The Next Internet: Will it Serve the Public’s Interest?

abstract art blur, the next internet

The Next Internet has arrived. The Internet of previous years has been replaced by a new iteration that is profoundly changing the digital landscape. In Becoming Digital: Toward a Post-Internet Society, Vincent Mosco introduces the Next Internet by analyzing the three pillar technological systems that constitute it, namely cloud computing, big data analytics, and the Internet of things. The central argument is that these three pillar technological systems “comprise an increasingly integrated system that is accelerating the decline of a democratic, decentralized, and open-source Internet.” The Next Internet, instead, is serving corporations’ profit interests and governments’ social control initiatives at the expense, literally and figuratively, of individuals and their personal information.

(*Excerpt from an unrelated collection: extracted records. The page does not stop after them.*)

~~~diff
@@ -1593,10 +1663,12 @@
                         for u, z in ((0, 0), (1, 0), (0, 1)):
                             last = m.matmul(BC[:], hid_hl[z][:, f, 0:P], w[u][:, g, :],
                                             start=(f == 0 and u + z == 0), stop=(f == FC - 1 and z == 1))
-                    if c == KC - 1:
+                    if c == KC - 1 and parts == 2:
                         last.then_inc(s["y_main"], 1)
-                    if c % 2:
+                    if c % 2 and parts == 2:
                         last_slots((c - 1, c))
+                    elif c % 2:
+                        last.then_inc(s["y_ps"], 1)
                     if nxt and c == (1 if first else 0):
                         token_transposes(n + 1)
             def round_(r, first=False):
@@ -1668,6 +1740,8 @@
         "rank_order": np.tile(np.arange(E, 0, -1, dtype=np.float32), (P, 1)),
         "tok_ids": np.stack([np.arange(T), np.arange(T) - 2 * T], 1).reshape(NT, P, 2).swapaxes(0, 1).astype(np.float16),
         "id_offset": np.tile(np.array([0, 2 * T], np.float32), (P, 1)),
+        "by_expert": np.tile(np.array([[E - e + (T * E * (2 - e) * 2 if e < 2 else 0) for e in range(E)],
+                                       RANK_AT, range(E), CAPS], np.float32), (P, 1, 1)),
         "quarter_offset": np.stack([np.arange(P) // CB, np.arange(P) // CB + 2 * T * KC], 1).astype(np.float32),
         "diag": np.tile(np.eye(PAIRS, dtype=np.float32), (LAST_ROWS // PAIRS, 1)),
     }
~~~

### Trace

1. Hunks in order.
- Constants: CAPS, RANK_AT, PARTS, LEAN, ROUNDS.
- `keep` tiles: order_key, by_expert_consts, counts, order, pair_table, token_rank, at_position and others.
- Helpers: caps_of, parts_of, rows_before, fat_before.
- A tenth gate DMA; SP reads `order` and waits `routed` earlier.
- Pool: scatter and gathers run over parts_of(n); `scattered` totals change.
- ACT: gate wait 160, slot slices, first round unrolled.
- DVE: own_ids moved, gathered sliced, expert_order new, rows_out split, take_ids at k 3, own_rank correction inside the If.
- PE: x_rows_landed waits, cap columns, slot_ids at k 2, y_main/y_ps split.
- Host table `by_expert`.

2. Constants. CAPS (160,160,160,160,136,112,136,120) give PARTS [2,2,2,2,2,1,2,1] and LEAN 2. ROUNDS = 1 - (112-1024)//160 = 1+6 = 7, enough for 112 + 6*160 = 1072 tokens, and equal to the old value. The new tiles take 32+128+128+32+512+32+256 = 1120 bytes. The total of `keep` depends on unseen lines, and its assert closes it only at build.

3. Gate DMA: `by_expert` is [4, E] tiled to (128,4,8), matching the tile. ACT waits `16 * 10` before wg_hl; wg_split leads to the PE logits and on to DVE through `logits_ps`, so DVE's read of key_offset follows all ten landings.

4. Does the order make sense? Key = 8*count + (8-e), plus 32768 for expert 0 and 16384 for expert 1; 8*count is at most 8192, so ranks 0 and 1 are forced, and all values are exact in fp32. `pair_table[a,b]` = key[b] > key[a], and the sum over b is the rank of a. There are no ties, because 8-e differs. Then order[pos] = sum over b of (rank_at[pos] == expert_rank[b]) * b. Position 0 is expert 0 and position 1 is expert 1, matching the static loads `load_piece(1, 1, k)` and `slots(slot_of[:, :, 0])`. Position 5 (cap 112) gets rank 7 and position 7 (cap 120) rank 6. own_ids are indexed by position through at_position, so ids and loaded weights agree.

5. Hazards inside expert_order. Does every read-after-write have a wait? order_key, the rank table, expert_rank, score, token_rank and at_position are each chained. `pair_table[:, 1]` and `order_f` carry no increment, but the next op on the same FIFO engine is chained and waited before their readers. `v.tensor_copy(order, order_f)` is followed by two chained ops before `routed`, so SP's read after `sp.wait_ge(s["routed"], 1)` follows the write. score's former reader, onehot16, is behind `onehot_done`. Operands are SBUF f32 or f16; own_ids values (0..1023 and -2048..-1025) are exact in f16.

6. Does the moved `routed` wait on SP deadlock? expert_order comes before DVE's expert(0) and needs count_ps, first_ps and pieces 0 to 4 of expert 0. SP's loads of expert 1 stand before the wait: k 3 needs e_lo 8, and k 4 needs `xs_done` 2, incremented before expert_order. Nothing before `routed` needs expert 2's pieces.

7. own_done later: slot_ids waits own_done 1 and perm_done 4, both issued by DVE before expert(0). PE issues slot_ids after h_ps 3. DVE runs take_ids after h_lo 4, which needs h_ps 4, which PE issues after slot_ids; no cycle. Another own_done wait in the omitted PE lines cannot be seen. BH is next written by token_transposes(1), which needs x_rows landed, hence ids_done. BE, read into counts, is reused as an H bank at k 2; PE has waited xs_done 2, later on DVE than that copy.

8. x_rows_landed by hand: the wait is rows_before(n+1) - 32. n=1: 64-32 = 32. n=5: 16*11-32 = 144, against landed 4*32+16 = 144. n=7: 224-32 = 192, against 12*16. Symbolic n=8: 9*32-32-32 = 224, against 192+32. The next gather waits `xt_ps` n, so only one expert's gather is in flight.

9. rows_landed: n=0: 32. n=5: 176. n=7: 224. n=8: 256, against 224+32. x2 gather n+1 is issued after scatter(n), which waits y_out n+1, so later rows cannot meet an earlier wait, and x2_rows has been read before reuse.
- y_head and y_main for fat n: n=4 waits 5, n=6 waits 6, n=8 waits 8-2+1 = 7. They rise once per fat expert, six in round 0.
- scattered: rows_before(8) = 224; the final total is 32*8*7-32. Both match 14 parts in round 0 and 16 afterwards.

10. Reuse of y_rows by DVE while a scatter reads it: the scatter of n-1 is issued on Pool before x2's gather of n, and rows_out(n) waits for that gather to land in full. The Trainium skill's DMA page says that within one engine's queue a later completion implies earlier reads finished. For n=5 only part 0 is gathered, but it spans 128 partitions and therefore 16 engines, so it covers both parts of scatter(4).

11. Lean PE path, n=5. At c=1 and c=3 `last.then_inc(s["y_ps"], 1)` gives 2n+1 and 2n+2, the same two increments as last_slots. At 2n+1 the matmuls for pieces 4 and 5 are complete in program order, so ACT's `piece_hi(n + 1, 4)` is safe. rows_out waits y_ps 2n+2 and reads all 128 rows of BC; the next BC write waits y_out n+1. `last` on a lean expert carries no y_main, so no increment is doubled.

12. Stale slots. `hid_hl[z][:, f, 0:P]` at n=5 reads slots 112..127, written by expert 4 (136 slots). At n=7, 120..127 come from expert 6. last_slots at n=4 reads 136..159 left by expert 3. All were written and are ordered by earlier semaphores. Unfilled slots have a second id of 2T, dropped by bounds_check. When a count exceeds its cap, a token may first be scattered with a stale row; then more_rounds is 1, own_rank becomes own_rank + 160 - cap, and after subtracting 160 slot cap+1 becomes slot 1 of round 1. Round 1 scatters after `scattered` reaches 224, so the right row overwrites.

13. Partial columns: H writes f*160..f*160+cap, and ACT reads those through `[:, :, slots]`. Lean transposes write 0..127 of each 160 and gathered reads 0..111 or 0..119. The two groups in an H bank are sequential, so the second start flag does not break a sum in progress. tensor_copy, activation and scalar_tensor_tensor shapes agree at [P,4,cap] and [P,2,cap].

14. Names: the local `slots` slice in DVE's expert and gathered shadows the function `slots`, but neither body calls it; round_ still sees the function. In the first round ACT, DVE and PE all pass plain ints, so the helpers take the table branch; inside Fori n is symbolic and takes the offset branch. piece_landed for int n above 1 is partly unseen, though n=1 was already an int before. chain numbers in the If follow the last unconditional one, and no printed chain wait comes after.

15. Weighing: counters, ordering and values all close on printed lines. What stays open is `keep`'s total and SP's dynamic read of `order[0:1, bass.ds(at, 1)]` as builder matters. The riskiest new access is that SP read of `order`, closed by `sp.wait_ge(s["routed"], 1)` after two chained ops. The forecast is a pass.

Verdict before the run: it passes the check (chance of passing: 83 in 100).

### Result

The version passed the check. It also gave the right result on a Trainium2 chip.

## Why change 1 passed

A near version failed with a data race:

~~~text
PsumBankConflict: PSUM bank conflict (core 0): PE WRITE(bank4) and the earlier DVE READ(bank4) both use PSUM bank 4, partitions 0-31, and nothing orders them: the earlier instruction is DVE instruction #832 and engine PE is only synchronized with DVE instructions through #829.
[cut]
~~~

These converging technological systems represent a new stage in digital development in which an ontological shift is underway insofar as the relationship between humans and digital machines is concerned. The Next Internet has deepened and extended the tendency to experience our lives and wider world through greater technological mediation. While the Internet’s previous iteration required an external device, such as a computer or laptop, to use, log on to, connect, and communicate, “the Next Internet’s digital networks are embedded everywhere, including inside us. They are enabling constant and ubiquitous connections to sensor-equipped objects, and to the scanners worn on, and placed in, our bodies.” The Next Internet significantly expands the virtual realm’s reach and influence over our lives and, in so doing, is helping further our integration with Internet-enabled machines, objects, and other digital technologies.

Becoming Digital: Toward a Post-Internet Society by Vincent Mosco

Title: Becoming Digital: Toward a Post-Internet Society
Author: Vincent Mosco
Publisher: Emerald Publishing Limited
Date: 2017
Length: 248 pages
ISBN: 9781787432963
Price: €23.99
Source: https://books.emeraldinsight.com/page/detail/becoming-digital-vincent-mosco/?k=9781787432963

Understanding the Next Internet requires more than describing these technological systems. It also requires critical reflection upon its diverse implications for our lives and world. Mosco therefore applies a mixed methods approach combining political economy and cultural studies perspectives to the Next Internet. The political economy perspective helps illuminate the power relations shaping the digital landscape. The cultural studies perspective helps make sense of the Next Internet and its promises and perils. Combined, these perspectives offer important insights to better understand the Next Internet’s central features including its three pillar technological systems, the institutions shaping them, the problems it creates and exacerbates, and potential ways in which it could be harnessed for the interests of the public.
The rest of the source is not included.